== Segment start ==
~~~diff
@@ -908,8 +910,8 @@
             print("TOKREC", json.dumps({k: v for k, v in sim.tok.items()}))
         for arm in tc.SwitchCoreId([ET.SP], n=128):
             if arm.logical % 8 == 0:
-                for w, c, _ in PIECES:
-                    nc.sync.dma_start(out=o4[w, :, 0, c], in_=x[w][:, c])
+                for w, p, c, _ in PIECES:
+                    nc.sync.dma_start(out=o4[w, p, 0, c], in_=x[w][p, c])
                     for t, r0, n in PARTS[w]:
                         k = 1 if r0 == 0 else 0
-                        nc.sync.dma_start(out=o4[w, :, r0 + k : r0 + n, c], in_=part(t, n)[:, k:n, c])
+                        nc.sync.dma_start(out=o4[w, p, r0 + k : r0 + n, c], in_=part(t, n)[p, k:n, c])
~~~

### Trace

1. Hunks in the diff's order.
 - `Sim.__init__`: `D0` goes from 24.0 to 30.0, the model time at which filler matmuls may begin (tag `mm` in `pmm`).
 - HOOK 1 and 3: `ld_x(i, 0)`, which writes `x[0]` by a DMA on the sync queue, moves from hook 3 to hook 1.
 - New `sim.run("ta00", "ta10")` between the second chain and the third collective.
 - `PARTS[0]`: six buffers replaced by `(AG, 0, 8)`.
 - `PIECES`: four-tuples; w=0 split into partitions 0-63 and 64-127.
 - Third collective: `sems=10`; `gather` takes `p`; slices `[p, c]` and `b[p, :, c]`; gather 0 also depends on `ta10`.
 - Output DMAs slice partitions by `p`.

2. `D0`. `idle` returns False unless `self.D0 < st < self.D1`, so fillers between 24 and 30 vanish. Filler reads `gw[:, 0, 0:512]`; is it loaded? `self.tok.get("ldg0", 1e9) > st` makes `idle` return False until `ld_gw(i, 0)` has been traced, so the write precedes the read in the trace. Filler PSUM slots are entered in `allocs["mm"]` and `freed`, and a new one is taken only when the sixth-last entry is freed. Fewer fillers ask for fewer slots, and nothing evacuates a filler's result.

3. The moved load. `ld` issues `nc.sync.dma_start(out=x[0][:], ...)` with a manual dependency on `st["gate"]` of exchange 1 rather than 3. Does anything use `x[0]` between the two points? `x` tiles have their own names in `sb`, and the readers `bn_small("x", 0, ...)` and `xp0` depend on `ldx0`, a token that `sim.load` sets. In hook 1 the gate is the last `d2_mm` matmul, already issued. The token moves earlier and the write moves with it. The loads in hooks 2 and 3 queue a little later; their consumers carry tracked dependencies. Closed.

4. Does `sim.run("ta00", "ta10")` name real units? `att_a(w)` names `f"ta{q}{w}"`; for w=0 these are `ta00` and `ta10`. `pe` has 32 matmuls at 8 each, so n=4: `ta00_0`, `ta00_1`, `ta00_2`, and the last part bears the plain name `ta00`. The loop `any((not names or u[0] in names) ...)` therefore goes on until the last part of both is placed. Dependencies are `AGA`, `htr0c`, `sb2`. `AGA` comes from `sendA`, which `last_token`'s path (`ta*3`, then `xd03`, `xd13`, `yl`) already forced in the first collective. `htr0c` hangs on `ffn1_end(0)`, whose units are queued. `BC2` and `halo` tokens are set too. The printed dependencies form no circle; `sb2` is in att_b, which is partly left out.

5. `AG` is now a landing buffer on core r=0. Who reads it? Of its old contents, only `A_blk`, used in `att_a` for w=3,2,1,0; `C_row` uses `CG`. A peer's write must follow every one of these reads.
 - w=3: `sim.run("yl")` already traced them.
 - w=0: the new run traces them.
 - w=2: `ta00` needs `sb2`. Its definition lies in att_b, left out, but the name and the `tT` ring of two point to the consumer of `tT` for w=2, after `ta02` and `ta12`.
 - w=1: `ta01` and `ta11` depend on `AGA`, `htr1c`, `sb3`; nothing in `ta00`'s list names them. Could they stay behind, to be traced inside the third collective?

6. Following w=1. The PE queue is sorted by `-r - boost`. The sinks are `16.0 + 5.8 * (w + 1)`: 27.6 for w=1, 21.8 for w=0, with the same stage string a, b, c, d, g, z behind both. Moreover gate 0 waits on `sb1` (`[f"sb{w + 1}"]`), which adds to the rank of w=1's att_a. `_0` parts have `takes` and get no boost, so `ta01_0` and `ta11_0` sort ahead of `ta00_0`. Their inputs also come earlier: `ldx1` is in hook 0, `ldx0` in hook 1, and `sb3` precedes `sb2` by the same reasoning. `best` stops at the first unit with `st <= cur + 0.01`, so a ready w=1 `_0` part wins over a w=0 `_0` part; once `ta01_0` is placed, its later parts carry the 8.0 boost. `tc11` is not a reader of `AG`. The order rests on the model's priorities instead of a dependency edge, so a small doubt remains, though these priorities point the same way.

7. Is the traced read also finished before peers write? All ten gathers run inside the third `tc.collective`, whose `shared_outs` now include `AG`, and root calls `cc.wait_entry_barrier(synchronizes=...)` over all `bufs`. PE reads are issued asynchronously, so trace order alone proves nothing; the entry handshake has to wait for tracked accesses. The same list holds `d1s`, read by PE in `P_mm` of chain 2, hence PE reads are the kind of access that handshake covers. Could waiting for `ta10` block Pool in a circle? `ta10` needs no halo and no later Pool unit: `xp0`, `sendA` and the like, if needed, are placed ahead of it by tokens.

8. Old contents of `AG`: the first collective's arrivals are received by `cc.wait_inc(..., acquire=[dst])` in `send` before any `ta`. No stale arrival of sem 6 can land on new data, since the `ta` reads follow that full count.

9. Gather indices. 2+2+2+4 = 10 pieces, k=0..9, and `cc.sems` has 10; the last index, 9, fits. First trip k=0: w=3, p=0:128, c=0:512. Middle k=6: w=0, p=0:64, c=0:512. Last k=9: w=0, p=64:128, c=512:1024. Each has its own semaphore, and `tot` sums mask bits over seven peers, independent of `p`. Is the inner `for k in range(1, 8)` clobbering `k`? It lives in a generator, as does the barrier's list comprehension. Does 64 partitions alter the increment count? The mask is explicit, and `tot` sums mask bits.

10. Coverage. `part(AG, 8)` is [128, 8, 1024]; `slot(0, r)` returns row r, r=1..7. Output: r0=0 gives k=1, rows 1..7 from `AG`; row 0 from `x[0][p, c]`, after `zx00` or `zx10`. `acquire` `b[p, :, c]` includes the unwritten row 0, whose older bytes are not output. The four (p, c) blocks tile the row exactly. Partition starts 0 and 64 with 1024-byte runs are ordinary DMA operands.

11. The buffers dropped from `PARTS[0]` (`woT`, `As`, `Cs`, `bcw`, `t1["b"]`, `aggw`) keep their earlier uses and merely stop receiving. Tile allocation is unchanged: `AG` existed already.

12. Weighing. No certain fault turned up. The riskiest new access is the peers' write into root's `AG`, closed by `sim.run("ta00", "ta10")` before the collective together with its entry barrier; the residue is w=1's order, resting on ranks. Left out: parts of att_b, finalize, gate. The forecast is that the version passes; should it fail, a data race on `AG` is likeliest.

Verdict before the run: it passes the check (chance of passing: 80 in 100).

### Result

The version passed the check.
== Segment end ==
# Assignment:
Repeat word for word each line from the one with "Verdict before the" to the end of the records above, inclusive.

# Your response:
Verdict before the run: it passes the check (chance of passing: 80 in 100).

### Result

The version passed the check.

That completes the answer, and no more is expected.